Segmented region volume. Each graph is a combination of violin plots for the distribution of the segmented volume and line graphs for the mean volume in each decade stratified by sex. Red indicates female, blue indicates male, and black indicates all. The red and blue vertical lines contain the volumes between the 25th and 75th percentiles. The mean volume in each decade is shown under the violin plot. The relationship between segmented volume and age in each region was examined using Pearson’s correlation coefficient (r)

Fig. 6.

Fig. 6

Open in a new tab

Segmented region volume ratio. Each graph is a combination of violin plots for the distribution of the segmented volume ratio and line graphs for the mean volume ratio in each decade stratified by sex. Red indicates female, blue indicates male, and black indicates all. The red and blue vertical lines contain the volume ratios between the 25th and 75th percentiles. The mean volume ratio in each decade is shown under the violin plot. The relationship between segmented volume ratio and age in each region was examined using Pearson’s correlation coefficient (r)

Discussion

Our cross-sectional MRI study using the AI-based automated segmentation method has shown that the brain volume in the healthy subjects began to decline after the 20s and continued to decline over their entire lifespan, with which the CSF volume continued to increase linearly. The mean volume of the intracranial CSF in the 20s was 265 mL, whereas that in the 70s was more than 400 mL. However, the ventricle maintained its volume at approximately 20 mL under the age of 60 years. Although these results in this study are consistent with the results of other volumetric studies [716] and our previous MRI studies involving a different population [1719], they are far from the common knowledge [2022]: 150 mL in the intracranial CSF and 25 mL in the ventricles in adults. Unless this central dogma is denied, the understanding of the pathophysiology of CSF-related diseases will not progress. Even if the total intracranial CSF volume increases with aging, the ventricles are unlikely to expand in healthy persons under the age of 60 years. After the age of 60 years, the ventricle is more likely to expand for some reasons; for example, the opening foramina of Magendie and Luschka induce increases in the influx of CSF into the ventricle [2729].

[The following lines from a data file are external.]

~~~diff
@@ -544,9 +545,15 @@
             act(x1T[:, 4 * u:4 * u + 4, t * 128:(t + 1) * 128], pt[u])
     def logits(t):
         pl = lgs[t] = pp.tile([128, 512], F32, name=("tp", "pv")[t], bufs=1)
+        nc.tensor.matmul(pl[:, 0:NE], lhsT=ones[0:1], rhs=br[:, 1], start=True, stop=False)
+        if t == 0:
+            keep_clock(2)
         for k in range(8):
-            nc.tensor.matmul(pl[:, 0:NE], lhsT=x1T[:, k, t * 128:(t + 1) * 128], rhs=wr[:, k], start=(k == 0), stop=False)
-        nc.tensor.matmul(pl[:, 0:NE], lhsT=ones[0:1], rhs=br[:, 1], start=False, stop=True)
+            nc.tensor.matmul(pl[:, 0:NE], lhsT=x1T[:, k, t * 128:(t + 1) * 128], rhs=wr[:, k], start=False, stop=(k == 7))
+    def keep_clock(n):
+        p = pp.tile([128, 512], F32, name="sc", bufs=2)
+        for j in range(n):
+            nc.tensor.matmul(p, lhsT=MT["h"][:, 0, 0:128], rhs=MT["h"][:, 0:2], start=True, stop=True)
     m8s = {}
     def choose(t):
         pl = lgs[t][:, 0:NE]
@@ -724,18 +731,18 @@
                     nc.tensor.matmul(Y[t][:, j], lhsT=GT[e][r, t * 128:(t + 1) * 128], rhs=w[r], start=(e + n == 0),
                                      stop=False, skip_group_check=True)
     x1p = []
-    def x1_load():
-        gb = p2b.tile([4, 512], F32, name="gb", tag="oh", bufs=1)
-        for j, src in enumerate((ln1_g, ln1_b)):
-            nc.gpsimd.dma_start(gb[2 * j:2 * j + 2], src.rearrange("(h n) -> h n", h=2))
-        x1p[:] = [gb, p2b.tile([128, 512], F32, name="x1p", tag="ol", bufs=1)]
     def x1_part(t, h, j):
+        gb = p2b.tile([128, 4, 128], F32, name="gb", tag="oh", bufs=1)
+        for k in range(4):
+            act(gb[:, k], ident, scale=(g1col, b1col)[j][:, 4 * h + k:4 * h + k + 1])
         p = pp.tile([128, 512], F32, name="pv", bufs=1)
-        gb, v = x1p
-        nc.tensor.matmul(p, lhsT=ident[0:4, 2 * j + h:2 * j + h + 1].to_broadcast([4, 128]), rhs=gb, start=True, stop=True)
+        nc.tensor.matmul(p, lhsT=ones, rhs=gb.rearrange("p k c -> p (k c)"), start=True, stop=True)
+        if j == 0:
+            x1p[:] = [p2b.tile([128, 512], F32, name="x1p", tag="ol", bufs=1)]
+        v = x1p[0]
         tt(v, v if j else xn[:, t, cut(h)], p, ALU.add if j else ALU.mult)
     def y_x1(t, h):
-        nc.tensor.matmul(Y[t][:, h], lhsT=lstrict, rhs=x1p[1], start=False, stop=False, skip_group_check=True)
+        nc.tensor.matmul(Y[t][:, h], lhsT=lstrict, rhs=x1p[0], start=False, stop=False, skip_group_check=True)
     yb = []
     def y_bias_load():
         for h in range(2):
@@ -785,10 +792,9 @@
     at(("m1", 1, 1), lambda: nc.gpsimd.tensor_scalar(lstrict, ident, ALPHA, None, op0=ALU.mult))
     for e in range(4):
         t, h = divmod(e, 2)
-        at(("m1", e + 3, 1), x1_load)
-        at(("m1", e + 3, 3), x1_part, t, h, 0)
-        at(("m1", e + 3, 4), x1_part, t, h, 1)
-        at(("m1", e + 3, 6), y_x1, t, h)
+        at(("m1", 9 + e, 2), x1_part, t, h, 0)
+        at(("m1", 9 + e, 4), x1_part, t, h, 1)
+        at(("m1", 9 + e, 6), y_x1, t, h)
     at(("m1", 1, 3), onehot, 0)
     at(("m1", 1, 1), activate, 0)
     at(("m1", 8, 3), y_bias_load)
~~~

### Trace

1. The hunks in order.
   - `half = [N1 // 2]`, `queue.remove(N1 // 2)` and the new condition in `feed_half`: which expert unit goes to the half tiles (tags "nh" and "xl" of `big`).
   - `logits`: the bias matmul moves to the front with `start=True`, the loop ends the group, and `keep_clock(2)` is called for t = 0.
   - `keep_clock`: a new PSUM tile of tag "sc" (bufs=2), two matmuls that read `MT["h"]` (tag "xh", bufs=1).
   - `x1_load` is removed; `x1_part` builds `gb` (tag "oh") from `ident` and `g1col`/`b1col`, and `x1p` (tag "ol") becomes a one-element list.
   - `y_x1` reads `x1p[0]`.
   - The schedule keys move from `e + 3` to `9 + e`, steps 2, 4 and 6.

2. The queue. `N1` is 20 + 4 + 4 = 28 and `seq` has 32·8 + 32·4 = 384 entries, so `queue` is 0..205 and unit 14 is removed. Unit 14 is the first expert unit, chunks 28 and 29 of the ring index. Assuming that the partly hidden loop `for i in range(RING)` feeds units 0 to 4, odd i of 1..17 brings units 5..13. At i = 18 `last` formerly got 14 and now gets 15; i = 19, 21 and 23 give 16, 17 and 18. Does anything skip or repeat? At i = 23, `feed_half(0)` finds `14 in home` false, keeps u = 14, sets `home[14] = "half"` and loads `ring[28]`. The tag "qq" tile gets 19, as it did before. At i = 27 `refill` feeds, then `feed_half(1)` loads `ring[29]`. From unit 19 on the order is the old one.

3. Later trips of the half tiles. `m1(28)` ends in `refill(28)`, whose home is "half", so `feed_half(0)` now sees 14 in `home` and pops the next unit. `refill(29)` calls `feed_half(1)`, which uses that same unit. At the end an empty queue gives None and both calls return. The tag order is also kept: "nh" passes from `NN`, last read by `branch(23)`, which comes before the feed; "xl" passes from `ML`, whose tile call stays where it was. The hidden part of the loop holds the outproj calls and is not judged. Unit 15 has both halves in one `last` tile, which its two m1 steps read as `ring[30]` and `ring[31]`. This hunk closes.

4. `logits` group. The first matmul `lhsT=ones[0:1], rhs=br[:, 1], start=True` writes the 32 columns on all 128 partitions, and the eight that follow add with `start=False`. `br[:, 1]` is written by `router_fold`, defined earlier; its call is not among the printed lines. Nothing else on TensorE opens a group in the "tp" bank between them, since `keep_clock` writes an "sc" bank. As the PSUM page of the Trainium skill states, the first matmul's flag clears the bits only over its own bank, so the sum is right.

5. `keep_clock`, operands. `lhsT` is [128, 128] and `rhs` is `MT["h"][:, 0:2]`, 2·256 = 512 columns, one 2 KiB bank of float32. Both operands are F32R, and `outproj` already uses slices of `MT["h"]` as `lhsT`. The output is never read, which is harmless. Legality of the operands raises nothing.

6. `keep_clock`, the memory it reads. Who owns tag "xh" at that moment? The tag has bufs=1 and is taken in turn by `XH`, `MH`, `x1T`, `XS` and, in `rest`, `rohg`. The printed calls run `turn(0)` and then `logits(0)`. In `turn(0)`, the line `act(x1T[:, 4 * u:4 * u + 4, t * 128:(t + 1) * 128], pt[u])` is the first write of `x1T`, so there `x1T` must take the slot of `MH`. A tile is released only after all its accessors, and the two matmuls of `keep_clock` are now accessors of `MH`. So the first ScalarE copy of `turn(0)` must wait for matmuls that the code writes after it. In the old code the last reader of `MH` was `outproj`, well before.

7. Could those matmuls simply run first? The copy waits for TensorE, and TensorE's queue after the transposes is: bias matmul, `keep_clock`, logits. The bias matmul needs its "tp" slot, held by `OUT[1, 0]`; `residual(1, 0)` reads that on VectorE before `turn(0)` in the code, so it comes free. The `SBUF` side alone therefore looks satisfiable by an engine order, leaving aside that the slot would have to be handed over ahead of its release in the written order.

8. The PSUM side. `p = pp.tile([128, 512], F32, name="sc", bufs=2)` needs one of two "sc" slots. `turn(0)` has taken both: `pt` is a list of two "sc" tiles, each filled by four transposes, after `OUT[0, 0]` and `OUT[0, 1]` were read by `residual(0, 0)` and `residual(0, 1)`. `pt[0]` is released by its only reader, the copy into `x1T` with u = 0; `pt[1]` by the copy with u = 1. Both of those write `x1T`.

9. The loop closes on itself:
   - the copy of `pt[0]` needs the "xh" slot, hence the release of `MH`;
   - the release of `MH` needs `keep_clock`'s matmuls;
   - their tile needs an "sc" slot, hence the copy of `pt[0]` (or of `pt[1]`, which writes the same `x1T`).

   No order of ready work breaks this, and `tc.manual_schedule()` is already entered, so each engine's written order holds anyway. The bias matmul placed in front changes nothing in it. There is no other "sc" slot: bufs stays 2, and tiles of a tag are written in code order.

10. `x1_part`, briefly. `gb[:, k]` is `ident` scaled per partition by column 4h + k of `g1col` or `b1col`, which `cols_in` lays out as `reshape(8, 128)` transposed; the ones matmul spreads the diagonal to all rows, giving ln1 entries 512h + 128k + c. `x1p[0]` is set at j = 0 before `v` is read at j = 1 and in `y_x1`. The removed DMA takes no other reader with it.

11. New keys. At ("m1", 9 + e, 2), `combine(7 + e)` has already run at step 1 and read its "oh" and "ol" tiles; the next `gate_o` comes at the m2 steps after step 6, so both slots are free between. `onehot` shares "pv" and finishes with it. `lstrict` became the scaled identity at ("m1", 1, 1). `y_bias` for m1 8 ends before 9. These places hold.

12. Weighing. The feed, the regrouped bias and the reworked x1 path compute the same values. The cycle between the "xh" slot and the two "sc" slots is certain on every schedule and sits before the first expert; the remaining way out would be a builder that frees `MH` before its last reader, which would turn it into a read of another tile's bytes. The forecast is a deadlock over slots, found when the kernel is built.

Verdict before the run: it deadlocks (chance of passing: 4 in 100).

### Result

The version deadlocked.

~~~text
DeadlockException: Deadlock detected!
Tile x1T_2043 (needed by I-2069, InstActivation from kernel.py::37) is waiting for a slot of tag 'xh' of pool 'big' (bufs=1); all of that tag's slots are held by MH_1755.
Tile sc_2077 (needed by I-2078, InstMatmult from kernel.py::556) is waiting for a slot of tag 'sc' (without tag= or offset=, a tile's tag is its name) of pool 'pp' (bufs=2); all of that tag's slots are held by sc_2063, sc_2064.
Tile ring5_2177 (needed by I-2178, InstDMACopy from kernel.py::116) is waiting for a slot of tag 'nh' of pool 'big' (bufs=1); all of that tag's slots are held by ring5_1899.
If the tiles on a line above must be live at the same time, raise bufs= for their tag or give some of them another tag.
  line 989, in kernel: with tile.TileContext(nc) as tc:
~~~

The AI-based automated segmentation has numerous advantages over the conventional voxel-based morphometry or manual 3D segmentation method. The most important advantage is the reproducibility without a spatial normalization technique that fits into a normal brain anatomy on the computer-aided voxel-based morphometry [716]. An additional advantage is that the AI-based automated segmentation method takes a short time for analysis (approximately 1 min). Manual 3D segmentation is time-consuming, requires special expertise in anatomical knowledge, and is less reproducible [1719]. Because the AI-based automated segmentation method using high-resolution brain 3D MRI data is convenient for evaluating brain regional atrophy by referring to the published BrainChart [8], it will be widely clinically applied as a next-generation diagnostic imaging technique, particularly for Alzheimer’s disease.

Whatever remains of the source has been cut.